Recently, one intervention has emerged as a way to truly remove ego and have impact, without wasted layers or patriarchal views. It’s what economists call unrestricted cash transfers. Developing countries have utilized these tools for years but only recently new technology has made it possible for us as individual donors to do this. Nonprofits such as Give Directly who use this method have had astonishing results: for every $100 donated, they can transfer $90 in cash to the poor. And every family that receives $1000 gets a boost in income just one year later of $270. Charity Elevator GiveWell has ranked this group as one of the top charities several years in a row, and the analytical Effective Altruism Global Summit has featured their founder.

We have before us a tremendous opportunity.
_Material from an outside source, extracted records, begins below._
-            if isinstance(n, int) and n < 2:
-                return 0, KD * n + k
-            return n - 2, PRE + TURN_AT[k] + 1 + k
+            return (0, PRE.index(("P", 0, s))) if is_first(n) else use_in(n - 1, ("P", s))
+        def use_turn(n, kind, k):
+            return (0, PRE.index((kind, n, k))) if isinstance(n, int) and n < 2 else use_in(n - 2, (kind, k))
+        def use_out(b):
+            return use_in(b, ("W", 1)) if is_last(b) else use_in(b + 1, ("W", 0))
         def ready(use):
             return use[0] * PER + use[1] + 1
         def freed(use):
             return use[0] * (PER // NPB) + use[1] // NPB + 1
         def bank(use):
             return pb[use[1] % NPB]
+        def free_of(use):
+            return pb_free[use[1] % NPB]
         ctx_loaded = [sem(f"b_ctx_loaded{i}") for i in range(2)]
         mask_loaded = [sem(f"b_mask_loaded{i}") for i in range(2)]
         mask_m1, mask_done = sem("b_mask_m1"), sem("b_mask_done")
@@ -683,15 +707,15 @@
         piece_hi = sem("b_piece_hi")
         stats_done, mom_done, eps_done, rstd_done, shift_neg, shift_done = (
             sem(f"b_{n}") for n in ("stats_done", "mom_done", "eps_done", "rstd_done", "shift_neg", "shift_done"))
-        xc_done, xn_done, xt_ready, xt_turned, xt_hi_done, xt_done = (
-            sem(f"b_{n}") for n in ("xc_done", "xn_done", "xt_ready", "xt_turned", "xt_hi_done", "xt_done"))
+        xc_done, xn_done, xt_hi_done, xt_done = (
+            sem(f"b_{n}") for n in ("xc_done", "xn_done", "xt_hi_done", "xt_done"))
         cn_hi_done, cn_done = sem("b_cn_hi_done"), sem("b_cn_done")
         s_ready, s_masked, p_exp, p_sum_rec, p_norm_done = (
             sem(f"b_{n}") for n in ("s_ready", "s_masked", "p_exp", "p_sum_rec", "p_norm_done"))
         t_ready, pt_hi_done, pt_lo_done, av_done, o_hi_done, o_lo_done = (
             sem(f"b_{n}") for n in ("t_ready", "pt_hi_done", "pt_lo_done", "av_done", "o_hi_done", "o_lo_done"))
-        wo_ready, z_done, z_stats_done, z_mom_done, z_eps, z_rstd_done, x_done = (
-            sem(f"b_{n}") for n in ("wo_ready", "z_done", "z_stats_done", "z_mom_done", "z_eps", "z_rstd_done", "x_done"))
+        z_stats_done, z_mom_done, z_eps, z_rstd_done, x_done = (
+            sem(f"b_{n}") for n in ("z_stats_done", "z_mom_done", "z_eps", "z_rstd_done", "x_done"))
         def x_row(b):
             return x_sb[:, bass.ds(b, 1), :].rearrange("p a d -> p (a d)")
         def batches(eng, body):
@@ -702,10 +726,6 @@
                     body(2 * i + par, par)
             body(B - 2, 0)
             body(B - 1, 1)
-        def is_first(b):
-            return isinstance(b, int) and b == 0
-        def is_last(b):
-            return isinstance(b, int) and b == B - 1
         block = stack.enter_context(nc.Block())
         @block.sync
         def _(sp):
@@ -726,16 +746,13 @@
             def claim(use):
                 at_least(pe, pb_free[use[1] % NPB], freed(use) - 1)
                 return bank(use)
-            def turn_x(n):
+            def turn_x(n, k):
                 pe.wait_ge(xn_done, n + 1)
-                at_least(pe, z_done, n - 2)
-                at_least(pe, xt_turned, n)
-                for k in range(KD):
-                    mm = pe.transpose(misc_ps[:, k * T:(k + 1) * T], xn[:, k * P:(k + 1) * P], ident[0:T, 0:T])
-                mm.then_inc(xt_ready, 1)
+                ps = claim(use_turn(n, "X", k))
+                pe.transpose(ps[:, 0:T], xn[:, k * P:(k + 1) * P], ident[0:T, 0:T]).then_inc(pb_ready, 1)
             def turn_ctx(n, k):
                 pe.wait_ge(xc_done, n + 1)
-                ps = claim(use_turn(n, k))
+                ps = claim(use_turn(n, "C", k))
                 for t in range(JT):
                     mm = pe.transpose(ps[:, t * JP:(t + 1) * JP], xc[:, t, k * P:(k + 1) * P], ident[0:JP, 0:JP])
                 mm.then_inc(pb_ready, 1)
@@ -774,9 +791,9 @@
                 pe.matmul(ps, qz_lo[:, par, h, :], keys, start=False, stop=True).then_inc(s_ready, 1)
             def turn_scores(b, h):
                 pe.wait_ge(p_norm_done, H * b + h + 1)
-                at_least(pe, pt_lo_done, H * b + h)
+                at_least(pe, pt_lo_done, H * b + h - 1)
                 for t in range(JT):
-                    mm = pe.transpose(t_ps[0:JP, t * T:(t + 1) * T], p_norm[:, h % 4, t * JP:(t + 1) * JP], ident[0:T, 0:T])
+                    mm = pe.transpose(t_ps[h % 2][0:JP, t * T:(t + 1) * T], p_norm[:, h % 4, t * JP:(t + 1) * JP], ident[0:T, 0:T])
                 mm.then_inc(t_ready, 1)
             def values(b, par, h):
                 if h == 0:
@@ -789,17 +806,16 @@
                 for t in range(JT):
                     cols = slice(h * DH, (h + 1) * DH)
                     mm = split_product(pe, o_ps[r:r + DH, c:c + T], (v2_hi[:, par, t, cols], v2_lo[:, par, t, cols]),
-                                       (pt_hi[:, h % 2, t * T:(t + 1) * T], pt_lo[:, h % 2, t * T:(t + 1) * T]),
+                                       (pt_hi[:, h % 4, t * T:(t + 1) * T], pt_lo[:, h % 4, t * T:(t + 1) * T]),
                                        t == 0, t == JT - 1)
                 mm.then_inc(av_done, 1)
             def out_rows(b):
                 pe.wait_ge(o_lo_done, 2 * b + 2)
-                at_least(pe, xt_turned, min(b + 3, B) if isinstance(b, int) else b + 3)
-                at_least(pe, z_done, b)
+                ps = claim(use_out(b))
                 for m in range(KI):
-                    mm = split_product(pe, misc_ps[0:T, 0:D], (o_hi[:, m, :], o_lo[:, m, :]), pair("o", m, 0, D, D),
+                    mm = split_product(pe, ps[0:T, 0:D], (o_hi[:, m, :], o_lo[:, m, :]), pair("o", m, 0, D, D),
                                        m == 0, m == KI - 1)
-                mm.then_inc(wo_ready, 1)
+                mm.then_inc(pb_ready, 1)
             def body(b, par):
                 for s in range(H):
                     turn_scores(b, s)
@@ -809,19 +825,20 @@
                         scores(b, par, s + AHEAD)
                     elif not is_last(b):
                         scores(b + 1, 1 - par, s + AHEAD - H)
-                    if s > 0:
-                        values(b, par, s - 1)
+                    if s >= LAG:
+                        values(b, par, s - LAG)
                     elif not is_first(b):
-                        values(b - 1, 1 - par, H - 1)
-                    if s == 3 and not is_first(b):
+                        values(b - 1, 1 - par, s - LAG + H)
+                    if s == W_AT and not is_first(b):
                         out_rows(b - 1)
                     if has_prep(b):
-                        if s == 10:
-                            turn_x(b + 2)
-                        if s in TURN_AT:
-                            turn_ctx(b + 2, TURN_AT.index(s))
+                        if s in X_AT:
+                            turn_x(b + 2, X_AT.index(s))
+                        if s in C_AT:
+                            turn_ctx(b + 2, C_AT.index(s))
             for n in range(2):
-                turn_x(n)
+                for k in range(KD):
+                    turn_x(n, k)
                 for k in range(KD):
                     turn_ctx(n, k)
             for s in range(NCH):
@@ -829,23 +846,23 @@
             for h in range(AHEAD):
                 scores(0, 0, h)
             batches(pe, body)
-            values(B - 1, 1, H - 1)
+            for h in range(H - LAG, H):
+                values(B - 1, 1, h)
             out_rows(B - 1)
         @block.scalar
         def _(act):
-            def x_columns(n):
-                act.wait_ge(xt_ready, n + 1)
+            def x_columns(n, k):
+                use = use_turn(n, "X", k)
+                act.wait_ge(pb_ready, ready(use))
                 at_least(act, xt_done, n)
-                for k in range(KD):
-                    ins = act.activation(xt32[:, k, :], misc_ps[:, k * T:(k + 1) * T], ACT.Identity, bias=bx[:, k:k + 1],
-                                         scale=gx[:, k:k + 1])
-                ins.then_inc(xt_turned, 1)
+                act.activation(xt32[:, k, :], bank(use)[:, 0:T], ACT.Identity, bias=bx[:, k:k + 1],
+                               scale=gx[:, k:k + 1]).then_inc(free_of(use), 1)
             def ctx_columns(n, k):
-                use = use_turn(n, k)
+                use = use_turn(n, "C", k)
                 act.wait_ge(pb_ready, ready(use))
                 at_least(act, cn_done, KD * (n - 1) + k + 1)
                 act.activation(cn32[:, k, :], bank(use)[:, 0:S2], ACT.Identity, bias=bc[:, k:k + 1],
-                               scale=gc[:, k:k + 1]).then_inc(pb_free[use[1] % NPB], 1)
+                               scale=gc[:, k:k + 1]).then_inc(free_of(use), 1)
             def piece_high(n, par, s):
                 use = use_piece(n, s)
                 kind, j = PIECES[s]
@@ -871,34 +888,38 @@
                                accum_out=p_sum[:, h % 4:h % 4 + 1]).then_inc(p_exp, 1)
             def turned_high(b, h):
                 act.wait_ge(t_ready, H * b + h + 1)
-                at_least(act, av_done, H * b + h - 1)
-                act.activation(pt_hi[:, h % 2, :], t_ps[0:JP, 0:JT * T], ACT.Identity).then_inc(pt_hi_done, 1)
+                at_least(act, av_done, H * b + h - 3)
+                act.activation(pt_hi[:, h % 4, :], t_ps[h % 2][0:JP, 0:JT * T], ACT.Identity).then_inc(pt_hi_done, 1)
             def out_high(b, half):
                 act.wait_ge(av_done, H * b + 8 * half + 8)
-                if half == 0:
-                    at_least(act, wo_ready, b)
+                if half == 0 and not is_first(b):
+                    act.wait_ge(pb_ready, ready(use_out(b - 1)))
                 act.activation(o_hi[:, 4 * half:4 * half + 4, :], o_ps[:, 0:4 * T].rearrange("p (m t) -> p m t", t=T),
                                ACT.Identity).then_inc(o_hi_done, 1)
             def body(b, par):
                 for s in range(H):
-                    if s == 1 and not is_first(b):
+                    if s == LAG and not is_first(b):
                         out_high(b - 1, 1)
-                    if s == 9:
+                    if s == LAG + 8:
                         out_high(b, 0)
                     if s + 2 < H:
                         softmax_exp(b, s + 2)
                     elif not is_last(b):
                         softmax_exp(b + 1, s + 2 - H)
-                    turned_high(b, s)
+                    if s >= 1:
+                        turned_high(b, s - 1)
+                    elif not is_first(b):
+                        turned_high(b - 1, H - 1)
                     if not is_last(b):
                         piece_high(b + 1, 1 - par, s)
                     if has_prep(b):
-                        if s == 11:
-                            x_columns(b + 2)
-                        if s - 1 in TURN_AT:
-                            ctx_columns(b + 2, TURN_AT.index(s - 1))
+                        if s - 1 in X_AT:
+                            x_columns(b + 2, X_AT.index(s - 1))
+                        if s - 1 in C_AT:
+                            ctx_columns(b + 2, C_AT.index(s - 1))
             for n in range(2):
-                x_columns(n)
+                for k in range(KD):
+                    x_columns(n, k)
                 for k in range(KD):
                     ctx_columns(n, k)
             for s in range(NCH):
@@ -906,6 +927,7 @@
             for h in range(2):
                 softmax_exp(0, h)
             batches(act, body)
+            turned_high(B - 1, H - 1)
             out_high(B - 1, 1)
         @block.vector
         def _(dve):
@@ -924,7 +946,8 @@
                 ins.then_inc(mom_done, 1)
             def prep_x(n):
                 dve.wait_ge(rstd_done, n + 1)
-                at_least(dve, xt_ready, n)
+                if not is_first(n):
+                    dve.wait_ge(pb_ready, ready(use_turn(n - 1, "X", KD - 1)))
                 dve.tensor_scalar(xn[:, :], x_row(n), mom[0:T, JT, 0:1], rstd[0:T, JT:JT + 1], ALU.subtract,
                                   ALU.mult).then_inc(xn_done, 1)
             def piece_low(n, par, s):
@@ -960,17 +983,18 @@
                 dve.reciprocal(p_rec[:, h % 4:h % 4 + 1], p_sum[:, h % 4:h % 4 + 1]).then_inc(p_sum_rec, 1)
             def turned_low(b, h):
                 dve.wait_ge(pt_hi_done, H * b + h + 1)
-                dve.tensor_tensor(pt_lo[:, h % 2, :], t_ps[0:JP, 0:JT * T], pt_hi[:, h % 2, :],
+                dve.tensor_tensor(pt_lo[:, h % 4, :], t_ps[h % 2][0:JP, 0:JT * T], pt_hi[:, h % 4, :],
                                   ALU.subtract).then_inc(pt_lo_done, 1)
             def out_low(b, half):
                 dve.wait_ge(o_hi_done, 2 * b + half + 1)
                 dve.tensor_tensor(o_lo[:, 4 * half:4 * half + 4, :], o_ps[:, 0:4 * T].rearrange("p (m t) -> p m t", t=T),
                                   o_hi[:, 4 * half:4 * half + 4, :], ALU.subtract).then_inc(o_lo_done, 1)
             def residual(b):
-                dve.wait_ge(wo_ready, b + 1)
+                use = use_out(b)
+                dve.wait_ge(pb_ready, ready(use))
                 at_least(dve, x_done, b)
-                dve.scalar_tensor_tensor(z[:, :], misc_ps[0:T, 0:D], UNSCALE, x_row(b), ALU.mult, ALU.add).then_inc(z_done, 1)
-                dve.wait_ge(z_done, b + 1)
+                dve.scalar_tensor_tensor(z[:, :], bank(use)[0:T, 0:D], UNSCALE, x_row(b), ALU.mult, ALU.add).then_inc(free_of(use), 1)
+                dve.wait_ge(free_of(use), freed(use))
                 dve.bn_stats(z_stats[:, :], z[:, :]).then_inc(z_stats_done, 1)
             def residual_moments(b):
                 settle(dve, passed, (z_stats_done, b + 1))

Right now, roughly one in ten people (702 million) live in extreme poverty around the world. That means they live on a basket of goods worth to them in their local currency less than our equivalent of $1.90 per day. That’s less than half a Starbucks coffee. And today, individuals and private foundations donate enough cash and resources to more than double the income of every person living in extreme poverty, if we gave directly, or used direct cash transfers as a minimum benchmark for every nonprofit to prove they outperform. (Source: calculations from America, Europe and global major gifts.)

So this holiday season, when you give, consider if you actually giving, or if you are consuming, and participating in the Ego Economy. If you do give, give with impact. Either give directly, or use that as your minimum bar for impact — it’s one that’s surprisingly difficult to beat. Together, we can change the world.

Author Angela Rastegar Campbell, founder and CEO of Agora for Good, recently shared these thoughts in a TEDx talk.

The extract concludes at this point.